Map.put(sample_map, "key1", "update1")
%{"key1" => "update1", "key2" => "val2"}
sample_map
%{"key1" => "val1", "key2" => "val2"}
# This is assuming iex execution. More on later sections
Here the original sample_map still retains its original value and the Map.put returned a fresh dictionary with its own memory location. Object oriented programming languages usually optimise for memory and can directly update values in memory without creating copies. With improvement in storage and memory of computers each year, we don’t have to worry about memory limitations affecting performance. Immutability enables developers to effectively debug and maintain functions without having to worry about for example a helper function updating a user object’s members.

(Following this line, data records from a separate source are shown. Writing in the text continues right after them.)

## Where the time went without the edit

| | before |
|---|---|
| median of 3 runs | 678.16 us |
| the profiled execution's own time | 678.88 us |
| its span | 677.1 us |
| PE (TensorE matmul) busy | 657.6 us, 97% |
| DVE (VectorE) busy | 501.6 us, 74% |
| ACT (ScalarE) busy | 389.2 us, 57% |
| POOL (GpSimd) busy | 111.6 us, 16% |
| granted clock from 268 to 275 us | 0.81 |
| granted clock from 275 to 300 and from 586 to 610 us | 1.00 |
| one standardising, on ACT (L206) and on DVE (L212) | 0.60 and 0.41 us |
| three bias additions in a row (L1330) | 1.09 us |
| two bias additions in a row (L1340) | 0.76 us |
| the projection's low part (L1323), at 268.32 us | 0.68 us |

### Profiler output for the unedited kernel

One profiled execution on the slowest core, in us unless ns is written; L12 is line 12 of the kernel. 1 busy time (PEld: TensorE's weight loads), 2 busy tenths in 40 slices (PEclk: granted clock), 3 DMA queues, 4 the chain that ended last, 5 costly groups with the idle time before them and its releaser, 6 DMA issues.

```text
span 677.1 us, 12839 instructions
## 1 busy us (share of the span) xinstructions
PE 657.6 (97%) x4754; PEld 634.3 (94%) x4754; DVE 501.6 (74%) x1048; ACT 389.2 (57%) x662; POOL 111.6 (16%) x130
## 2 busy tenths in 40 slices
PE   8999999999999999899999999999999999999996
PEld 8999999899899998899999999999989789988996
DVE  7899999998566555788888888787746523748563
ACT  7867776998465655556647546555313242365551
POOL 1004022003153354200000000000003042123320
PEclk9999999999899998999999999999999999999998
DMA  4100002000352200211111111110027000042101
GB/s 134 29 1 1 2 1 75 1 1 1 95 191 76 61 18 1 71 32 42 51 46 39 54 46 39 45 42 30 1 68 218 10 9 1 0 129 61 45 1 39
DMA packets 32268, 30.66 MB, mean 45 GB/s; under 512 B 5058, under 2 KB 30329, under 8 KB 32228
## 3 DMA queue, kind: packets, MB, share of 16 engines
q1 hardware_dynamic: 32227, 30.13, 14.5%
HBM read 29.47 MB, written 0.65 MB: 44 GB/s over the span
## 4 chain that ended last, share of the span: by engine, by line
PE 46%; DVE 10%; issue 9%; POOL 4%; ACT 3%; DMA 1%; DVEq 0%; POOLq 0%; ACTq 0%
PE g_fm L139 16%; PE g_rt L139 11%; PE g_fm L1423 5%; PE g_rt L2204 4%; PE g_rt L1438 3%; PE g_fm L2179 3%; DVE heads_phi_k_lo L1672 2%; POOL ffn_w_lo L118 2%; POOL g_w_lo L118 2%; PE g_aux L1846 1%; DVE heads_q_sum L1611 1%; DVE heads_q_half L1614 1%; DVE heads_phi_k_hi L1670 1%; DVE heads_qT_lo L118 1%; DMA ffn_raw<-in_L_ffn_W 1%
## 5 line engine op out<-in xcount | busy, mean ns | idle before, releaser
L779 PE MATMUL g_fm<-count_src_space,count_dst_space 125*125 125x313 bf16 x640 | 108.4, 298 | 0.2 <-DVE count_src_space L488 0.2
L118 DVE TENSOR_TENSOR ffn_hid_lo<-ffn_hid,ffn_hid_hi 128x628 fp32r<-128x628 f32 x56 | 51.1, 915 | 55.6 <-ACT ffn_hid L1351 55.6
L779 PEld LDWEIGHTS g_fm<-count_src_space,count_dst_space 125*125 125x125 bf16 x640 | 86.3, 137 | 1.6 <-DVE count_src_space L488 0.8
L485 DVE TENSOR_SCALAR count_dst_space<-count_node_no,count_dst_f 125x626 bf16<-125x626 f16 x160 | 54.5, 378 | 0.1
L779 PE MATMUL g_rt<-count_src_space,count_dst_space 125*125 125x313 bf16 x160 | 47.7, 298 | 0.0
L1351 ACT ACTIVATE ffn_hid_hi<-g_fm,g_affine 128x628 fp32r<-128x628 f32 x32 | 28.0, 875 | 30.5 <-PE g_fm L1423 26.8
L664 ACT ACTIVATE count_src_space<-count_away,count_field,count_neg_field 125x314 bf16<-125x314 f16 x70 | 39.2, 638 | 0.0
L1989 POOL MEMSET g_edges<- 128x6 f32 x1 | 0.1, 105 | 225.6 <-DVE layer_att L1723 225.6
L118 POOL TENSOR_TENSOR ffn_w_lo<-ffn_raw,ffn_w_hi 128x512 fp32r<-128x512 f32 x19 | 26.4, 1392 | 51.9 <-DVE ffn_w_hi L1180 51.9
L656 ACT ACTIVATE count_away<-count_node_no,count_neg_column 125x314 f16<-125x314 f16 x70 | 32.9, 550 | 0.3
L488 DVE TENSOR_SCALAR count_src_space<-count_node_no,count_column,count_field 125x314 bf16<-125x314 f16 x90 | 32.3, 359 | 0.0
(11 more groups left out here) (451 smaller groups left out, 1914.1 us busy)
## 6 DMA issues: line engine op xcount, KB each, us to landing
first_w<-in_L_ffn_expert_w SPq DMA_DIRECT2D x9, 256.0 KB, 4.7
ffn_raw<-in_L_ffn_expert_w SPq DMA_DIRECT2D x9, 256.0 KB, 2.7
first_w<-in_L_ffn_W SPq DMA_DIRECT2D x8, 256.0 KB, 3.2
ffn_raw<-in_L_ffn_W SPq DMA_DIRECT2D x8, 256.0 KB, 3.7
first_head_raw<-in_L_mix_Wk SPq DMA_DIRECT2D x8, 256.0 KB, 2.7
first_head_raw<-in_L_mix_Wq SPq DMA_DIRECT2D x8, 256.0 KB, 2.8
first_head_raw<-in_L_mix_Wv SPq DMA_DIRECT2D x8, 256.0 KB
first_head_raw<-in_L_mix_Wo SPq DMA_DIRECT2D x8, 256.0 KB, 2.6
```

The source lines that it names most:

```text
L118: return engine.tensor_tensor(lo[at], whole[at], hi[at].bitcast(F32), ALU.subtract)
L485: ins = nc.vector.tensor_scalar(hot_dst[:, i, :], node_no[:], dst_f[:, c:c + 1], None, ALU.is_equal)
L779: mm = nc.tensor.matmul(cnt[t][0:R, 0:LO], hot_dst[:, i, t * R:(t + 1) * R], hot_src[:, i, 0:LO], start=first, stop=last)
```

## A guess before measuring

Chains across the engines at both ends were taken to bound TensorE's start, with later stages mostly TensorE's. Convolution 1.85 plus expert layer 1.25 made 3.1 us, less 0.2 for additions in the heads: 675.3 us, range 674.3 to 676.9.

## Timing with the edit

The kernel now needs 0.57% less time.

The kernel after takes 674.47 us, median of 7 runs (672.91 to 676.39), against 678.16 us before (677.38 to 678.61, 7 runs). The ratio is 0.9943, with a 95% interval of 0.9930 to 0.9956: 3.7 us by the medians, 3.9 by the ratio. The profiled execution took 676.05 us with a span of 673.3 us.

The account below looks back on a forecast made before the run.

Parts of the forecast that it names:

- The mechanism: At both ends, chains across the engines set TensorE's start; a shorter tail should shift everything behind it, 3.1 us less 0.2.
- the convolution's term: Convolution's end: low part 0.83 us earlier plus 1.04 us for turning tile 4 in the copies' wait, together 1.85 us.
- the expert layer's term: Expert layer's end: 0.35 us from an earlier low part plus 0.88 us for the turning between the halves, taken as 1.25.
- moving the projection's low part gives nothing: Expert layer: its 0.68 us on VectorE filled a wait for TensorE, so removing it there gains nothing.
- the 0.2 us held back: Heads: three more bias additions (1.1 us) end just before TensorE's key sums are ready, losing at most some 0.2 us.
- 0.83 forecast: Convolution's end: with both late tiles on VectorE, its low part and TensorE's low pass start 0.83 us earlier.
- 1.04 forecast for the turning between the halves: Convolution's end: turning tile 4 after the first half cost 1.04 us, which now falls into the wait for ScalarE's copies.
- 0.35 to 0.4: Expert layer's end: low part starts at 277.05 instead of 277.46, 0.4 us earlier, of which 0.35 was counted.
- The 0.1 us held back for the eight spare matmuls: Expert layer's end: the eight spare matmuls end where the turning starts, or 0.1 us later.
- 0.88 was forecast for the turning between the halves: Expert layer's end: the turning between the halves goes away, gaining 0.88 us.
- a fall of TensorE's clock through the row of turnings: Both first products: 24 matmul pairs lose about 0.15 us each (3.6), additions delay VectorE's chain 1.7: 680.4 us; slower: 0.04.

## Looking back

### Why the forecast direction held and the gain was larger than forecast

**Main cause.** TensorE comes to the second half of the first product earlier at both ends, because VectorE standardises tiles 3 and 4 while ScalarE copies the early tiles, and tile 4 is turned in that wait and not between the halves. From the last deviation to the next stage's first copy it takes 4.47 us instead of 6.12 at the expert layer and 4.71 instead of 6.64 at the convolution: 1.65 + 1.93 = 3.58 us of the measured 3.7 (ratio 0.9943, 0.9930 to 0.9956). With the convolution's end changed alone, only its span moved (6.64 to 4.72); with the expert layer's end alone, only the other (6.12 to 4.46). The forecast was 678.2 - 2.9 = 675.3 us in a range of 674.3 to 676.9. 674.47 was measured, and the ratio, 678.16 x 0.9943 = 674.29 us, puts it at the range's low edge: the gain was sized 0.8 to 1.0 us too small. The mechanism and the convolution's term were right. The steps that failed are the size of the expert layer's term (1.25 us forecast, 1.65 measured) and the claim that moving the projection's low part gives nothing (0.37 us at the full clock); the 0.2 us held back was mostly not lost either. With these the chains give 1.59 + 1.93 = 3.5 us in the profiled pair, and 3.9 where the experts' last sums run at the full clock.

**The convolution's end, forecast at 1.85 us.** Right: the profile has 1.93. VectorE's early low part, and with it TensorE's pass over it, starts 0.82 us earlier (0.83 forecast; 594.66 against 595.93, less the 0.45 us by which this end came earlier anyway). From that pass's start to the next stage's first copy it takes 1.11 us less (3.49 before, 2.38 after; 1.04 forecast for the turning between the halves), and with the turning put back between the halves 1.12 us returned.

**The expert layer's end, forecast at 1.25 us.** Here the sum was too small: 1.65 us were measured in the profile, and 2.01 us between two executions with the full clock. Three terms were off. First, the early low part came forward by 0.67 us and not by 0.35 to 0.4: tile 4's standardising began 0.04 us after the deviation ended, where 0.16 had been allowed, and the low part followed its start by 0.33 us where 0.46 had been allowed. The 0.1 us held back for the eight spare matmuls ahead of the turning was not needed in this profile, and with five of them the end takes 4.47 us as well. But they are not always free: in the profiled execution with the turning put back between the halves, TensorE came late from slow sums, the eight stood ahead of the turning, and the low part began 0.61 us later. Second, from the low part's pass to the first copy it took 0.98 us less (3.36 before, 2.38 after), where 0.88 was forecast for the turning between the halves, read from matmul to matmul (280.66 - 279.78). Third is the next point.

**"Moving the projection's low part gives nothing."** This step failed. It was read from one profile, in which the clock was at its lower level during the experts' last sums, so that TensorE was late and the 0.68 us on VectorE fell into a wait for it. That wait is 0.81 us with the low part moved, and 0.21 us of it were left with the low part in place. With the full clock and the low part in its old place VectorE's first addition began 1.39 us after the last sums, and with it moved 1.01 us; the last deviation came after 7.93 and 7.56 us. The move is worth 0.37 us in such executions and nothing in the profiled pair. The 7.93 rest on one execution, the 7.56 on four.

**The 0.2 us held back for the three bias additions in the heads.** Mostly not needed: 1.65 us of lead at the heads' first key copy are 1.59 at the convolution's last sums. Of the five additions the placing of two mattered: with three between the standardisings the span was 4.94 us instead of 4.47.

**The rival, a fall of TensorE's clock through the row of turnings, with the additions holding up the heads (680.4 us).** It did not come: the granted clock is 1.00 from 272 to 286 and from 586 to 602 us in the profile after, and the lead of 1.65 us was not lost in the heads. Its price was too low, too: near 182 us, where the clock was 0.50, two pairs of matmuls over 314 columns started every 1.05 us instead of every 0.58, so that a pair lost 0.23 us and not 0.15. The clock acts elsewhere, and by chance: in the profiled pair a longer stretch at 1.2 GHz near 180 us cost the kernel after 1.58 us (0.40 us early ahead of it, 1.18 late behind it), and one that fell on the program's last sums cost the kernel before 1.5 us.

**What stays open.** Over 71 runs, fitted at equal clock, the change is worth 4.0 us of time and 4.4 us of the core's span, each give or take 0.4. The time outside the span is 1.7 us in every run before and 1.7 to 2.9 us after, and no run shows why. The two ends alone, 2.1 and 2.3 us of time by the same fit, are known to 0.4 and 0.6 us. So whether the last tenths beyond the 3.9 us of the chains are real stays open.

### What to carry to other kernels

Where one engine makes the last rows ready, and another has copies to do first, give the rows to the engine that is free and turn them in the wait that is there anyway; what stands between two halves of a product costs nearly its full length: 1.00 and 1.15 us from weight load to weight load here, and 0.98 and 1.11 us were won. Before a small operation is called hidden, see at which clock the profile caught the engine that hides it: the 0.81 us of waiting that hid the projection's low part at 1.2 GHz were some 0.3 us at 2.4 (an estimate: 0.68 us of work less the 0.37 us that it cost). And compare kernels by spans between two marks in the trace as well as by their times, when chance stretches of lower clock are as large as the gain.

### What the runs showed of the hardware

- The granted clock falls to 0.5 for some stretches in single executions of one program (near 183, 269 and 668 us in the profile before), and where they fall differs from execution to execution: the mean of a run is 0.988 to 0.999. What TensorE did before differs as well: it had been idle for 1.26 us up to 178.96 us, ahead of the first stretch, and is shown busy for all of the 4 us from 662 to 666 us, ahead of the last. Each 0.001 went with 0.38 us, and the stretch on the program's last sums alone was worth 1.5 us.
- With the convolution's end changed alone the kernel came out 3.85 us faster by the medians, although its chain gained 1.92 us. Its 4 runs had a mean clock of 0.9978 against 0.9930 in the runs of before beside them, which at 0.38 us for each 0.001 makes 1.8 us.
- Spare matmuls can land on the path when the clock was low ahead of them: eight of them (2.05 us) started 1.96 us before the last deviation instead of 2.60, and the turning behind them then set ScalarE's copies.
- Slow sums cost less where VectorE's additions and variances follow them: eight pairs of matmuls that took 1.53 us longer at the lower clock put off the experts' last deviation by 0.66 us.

Anonymous Functions – These are functions that can be passed around as variables, without being defined.
my_fun = fn x -> x*3 end
my_fun.(1)
# 3
my_fun.(5)
# 15
Here my_fun can be passed and will be treated as a variable but can also be called with the dot syntax.
Pure Functions – Functions in a functional language are pure. A pure function always returns the same output value for a given input and doesn’t create any side effects. Side effects are basically changes to the program or environment outside the function’s scope.
For example in python
test_list = [0, 0, 0]
# impure function in python
def add_to_list(eg_list):
eg_list.append(5)
add_to_list(test_list)
print(test_list)
# prints [0, 0, 0, 5]
add_to_list(test_list)
print(test_list)
# prints [0, 0, 0, 5, 5]
add_to_list(test_list)
print(test_list)
# prints [0, 0, 0, 5, 5, 5]
Here the same function with the same input returns different outputs each time its called. Hence this function is impure
The same on elixir looks like this
# pure elixir function
def add_to_list(test_list) do
test_list ++ [5]
end
# calling this function
test_list = [0,0,0]
add_to_list(test_list)
# [0, 0, 0, 5]
add_to_list(test_list)
# [0, 0, 0, 5]
add_to_list(test_list)
# [0, 0, 0, 5]
Calling the same function n times will result in the same output.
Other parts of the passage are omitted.